▸ **Data for this exercise**
>>>

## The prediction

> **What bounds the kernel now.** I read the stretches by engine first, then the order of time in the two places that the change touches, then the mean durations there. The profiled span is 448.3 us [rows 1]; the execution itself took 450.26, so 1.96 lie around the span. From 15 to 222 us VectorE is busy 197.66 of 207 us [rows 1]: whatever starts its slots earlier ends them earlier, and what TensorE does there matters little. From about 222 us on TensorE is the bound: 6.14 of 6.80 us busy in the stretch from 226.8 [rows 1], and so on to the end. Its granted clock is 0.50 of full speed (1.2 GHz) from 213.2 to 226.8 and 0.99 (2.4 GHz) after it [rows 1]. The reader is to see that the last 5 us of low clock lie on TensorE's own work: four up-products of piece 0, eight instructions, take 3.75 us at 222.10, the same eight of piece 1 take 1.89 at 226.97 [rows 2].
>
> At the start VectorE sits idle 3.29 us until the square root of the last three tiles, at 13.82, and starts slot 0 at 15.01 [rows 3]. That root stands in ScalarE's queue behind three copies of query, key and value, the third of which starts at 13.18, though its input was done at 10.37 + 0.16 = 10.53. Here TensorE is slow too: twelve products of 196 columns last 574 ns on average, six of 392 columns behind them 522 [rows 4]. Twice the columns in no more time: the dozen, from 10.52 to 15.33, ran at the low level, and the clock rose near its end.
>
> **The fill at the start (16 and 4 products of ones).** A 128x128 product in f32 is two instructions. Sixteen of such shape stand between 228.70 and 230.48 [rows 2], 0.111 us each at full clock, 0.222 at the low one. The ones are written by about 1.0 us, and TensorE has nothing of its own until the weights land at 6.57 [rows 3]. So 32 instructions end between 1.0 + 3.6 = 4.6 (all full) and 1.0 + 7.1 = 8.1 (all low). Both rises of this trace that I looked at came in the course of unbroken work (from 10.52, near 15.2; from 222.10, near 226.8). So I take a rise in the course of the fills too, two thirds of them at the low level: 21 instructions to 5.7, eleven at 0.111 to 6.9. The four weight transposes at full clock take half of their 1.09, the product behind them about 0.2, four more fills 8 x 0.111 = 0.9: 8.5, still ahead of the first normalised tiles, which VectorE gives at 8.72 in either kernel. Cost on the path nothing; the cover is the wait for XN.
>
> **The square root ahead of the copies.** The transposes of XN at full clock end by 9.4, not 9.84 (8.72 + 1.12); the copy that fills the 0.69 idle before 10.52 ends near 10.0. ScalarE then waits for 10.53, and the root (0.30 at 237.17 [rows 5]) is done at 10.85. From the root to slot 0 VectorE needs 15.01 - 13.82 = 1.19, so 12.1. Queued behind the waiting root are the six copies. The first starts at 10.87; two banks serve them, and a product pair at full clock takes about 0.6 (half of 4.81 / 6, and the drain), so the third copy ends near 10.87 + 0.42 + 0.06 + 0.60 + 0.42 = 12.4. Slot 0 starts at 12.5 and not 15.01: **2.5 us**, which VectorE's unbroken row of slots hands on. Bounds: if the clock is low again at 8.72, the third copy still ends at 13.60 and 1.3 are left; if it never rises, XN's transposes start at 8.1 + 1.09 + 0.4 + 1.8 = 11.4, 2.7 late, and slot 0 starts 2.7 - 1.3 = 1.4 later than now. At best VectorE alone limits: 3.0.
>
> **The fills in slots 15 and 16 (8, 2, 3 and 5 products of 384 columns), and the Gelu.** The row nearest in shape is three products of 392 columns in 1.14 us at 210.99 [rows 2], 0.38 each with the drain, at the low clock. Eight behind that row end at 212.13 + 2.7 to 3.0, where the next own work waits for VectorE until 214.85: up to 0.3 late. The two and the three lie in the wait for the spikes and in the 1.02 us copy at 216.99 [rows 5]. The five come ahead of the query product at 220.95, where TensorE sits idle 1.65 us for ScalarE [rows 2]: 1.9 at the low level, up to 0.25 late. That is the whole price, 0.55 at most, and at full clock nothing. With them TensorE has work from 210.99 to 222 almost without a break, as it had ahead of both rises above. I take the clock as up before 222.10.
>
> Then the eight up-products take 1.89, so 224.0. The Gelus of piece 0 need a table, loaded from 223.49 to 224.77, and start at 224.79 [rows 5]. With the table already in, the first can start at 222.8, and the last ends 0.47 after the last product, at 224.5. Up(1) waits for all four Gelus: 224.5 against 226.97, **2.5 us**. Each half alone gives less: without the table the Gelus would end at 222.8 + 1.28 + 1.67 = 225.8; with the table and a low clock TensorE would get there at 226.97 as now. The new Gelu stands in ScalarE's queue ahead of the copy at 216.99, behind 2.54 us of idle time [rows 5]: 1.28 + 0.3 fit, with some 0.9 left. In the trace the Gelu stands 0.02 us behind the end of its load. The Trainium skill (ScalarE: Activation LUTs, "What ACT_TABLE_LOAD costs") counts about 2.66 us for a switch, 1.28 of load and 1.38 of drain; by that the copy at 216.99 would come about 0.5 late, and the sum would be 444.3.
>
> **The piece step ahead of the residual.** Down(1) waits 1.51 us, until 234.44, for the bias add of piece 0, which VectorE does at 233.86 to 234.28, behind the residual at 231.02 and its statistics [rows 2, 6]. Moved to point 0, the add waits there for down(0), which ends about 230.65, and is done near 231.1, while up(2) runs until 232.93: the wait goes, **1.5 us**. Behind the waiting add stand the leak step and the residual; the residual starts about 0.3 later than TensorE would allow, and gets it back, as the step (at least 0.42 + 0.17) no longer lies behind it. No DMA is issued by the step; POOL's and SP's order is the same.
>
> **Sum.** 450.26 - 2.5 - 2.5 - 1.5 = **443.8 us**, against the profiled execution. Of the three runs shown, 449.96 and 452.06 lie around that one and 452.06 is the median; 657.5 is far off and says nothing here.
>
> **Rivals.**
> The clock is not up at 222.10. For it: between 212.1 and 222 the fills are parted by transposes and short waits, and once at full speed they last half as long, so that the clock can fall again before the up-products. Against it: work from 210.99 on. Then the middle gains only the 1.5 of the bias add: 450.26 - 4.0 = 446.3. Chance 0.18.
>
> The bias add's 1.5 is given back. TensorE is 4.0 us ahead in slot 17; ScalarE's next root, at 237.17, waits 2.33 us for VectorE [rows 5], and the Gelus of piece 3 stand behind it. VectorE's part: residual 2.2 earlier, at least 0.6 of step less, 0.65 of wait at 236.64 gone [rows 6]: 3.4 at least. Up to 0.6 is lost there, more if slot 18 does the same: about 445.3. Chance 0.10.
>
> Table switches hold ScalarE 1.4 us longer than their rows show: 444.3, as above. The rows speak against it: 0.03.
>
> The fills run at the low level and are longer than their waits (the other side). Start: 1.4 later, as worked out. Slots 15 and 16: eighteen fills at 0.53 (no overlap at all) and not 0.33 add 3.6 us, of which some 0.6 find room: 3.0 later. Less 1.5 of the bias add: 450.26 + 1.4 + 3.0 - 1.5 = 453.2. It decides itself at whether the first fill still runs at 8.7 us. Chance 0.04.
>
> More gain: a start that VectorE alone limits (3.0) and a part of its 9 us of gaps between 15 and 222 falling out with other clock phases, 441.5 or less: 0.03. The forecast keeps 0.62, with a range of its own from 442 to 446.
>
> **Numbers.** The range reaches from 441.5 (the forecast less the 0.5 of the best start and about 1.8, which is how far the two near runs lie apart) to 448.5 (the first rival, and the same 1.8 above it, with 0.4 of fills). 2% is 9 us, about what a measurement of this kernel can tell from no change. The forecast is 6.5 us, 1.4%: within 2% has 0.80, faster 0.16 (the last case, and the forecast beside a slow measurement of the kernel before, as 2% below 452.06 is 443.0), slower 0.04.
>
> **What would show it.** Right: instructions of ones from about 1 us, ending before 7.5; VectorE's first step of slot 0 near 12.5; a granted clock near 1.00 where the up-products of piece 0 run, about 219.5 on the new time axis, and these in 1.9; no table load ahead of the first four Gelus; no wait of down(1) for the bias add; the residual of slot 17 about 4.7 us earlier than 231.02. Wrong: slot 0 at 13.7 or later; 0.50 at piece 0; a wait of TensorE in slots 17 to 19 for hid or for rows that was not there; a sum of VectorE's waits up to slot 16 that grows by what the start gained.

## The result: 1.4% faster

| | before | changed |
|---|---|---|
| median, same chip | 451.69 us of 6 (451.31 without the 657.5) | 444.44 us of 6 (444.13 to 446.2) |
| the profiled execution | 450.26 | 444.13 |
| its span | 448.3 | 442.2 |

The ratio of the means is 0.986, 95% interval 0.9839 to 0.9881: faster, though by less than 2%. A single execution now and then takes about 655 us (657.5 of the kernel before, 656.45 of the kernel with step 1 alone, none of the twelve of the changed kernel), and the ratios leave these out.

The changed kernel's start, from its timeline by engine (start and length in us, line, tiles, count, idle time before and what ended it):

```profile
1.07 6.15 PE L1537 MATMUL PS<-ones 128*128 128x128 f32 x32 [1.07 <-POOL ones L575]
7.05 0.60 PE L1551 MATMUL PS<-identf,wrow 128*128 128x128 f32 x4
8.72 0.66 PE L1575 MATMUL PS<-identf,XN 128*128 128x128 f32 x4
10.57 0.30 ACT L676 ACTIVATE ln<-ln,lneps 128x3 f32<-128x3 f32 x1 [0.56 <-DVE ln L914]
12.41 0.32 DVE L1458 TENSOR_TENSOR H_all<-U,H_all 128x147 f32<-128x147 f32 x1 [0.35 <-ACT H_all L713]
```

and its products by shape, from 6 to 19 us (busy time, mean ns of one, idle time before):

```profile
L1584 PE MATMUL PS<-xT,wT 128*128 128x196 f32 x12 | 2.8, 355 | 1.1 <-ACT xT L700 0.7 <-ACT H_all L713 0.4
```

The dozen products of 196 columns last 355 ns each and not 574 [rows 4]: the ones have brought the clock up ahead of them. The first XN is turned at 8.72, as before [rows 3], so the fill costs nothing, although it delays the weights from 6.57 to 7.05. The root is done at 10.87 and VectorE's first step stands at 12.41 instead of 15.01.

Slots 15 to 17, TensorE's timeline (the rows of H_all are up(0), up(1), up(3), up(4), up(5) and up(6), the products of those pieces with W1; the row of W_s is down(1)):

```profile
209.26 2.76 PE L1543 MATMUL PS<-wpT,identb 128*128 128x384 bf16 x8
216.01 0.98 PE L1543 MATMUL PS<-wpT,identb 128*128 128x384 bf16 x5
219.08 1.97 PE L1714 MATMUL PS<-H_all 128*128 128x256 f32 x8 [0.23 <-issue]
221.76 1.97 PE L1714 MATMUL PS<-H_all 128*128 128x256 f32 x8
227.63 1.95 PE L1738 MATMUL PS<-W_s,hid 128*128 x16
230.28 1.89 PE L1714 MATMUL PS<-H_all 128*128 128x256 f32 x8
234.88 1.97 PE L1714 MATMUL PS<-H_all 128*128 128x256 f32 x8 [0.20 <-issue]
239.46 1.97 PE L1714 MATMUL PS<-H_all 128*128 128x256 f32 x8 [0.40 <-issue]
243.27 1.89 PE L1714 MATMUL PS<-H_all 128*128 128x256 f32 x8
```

<<<

Scan the entries for the word "identf". Report each line that has it.

7.05 0.60 PE L1551 MATMUL PS<-identf,wrow 128*128 128x128 f32 x4
8.72 0.66 PE L1575 MATMUL PS<-identf,XN 128*128 128x128 f32 x4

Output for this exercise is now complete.